The family escaped from Paris to Bordeaux and fled by boat to England, where Noor and Inayat enlisted to fight with the Allies. After a period nursing she sought more active involvement in the war effort by joining the Women’s Auxiliary Air Force where she trained as a radio operator. At this time she, like her father before her, also became involved in the Indian independence movement as well as appearing on BBC children’s radio programmes as a story-teller. She showed considerable aptitude as a military radio operator, and this together with her fluency in French and English attracted the attention of the Special Operation Executive (SOE), an organisation created to sabotage the German war effort and help the Resistance in occupied countries. Noor is seen below in her military uniform.



Noor was selected for training as a secret agent radio operator operating clandestinely in Occupied France. At the time there was a critical shortage of radio operators for the terrible reason that they were the most vulnerable of agents and had a life expectancy in the field of six weeks. For this reason she was fast-tracked through the training process and assigned to a Resistance cell in Paris, despite some reservations about her suitability for the role. On the night of 16/17 June 1943 Noor was flown into France, becoming the first woman radio operator to work in Occupied France.
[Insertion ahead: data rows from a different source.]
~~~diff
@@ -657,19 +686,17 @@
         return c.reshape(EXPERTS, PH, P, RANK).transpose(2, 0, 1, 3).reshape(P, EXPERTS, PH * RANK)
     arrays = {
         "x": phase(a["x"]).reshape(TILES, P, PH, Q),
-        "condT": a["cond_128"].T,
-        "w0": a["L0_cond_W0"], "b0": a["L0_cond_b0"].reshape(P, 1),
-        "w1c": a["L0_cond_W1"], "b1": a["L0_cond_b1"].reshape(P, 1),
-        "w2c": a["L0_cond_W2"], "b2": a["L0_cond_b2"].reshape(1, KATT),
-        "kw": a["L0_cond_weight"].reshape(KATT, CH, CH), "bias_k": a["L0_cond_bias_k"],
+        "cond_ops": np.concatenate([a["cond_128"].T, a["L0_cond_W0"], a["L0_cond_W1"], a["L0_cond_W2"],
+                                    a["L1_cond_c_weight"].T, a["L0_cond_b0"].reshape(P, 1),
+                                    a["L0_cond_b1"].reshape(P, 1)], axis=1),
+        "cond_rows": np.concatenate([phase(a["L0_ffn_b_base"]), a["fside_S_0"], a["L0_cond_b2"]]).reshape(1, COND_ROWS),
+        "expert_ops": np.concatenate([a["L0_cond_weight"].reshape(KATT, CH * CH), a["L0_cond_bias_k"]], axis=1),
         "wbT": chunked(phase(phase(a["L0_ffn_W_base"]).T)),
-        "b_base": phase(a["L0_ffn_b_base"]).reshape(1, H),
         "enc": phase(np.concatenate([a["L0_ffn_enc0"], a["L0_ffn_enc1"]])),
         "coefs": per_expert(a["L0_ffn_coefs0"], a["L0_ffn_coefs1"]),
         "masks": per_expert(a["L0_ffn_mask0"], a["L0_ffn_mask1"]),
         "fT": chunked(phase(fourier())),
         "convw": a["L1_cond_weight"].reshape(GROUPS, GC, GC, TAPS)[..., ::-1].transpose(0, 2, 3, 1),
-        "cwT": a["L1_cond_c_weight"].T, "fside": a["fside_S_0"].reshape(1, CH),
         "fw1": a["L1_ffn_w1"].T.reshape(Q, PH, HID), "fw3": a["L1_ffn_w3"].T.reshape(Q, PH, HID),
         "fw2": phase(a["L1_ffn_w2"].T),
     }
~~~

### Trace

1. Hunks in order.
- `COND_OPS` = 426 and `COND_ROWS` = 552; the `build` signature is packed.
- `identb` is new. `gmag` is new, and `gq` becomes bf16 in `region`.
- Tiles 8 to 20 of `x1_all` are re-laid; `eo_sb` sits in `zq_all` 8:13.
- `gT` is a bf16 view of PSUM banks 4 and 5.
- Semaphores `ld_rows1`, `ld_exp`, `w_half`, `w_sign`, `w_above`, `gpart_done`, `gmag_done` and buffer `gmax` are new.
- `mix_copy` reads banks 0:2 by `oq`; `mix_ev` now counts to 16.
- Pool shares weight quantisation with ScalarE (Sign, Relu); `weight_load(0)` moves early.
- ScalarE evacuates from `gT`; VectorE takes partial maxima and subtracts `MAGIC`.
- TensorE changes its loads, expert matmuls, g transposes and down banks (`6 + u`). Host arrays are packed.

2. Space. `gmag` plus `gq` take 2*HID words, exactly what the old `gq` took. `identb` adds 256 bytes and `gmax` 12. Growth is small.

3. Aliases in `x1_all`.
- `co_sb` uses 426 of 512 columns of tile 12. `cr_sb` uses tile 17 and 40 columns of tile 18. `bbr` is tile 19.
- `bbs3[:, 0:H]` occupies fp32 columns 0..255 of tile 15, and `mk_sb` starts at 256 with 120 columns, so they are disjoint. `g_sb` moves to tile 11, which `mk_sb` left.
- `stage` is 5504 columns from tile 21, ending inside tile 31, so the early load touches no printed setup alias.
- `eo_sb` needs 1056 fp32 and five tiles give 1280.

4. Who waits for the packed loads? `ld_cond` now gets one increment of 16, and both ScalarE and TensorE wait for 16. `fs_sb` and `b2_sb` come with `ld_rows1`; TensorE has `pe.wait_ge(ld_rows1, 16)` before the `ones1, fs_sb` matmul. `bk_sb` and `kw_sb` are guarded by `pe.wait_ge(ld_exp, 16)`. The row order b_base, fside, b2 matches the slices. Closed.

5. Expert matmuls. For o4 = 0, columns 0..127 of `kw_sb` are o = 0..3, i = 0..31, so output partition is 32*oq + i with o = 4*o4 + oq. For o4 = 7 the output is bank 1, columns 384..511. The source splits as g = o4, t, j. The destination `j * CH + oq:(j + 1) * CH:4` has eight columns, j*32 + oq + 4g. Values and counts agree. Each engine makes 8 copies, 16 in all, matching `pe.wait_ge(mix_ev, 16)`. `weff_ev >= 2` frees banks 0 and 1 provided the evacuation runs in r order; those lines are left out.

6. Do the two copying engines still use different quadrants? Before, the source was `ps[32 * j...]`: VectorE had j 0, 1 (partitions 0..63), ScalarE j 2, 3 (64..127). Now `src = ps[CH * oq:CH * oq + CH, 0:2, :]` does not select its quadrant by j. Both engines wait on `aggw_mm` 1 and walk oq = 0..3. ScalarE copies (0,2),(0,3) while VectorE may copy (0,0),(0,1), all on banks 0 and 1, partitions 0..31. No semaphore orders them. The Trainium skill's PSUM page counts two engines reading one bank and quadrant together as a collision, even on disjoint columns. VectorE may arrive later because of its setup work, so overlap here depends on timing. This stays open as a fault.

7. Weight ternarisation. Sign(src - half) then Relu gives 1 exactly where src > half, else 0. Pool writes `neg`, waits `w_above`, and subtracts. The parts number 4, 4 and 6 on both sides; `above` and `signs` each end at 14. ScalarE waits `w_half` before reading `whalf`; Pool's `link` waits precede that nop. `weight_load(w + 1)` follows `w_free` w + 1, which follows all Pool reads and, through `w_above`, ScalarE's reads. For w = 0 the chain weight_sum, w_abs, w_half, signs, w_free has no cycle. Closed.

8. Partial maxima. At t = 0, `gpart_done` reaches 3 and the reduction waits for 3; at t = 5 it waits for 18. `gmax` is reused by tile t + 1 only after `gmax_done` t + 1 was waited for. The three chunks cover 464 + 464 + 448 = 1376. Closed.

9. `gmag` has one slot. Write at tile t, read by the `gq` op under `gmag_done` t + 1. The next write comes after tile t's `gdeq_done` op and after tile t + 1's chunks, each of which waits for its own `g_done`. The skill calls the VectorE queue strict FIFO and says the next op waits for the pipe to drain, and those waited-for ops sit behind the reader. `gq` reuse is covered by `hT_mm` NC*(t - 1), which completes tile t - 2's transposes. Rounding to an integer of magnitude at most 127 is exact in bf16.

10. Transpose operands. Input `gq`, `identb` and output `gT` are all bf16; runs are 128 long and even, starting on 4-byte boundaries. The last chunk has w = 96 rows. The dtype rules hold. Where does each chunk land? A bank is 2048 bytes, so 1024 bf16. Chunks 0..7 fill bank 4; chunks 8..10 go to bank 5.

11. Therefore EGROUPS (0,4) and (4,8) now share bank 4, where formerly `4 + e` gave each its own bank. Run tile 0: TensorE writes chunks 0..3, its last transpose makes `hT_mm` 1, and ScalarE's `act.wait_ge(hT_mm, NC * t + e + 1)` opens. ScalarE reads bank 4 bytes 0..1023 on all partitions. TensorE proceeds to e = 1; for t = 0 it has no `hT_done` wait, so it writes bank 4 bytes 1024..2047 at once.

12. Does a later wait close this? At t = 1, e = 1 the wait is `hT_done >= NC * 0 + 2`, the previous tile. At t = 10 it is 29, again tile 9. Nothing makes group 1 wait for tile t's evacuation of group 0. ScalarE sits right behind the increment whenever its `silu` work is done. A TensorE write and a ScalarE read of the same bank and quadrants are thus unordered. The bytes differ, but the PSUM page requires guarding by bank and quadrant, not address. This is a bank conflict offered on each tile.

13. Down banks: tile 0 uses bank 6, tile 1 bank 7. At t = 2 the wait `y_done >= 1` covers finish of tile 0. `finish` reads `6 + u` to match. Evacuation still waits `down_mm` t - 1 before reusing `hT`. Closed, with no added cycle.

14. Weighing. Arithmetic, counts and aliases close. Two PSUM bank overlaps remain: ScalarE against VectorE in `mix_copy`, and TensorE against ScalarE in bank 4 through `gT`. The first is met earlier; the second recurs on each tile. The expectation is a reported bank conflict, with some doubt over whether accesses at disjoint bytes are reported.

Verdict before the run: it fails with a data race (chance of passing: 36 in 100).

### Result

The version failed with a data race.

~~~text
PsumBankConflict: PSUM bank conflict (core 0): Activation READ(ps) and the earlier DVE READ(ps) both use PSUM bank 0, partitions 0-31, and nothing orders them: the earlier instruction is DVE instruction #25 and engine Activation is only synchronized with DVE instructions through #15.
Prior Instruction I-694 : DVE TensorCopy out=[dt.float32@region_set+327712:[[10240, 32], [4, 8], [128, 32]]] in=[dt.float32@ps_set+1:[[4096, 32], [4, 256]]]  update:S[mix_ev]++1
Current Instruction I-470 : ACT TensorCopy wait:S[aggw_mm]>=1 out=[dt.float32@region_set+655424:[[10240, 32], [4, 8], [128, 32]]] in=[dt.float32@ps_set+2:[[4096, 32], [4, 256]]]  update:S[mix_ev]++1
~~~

Shortly after her arrival the Gestapo arrested almost all the members of the Resistance cell she was sent to work with. Because she was in immediate danger her superiors wanted her to return to France, but she declined and worked as the only Resistance radio operator in Occupied Paris. In this role she helped the escape of a number of agents as the Gestapo closed in, arranged the escape of thirty Allied airmen shotdown over France, organized arms and supply drops, and transmitted information directly to De Gaulle’s Free French headquarters in London. With other agents returned home she became the only British agent in Paris, where she worked alongside French Resistance members and also enlisted the help of her harp teacher Henriette Renié.

With the Gestapo closing in on her, arrangements were made for Noor to escape back to England. But on the eve of her departure she was betrayed, probably by the sister of one of the French Resistance members she worked with. After at least two escape attempts she was sent to Pforzheim prison where she was chained hand and foot with a third chain connecting her hands to her feet, and was kept on lowest rations in solitary confinement. On September 13, 1944 Noor, and three other women agents – one of them Elaine Plewman – were taken to Dachau concentration camp. Her three fellow agents were shot immediately, Noor suffered further torture and abuse by SS guards before being shot through the head, her body was immediately burnt in the camp crematorium. Noor Inayat Khan was thirty years old.

According to General Eisenhower, Supreme Commander of the Allied Forces, the work of SOE agents shortened the war by six months. Noor was posthumously awarded a British George Cross and a French Croix de Guerre with Gold Star. Today (November 8) a memorial to Noor Inayat Khan was unveiled in Gordon Square, London, and it is thought to be the first for an Asian woman in Britain. So the brave young woman who made her life a bridge for others to cross to freedom will be remembered, as we must also remember the three other brave young women who died with her, Elaine Plewman, Madeleine Damerment and Yolande Beekman.



* We are fortunate to have a definitive biography Spy Princess: The Life of Noor Inayat Khan by Shrabani Basu, which this post draws on.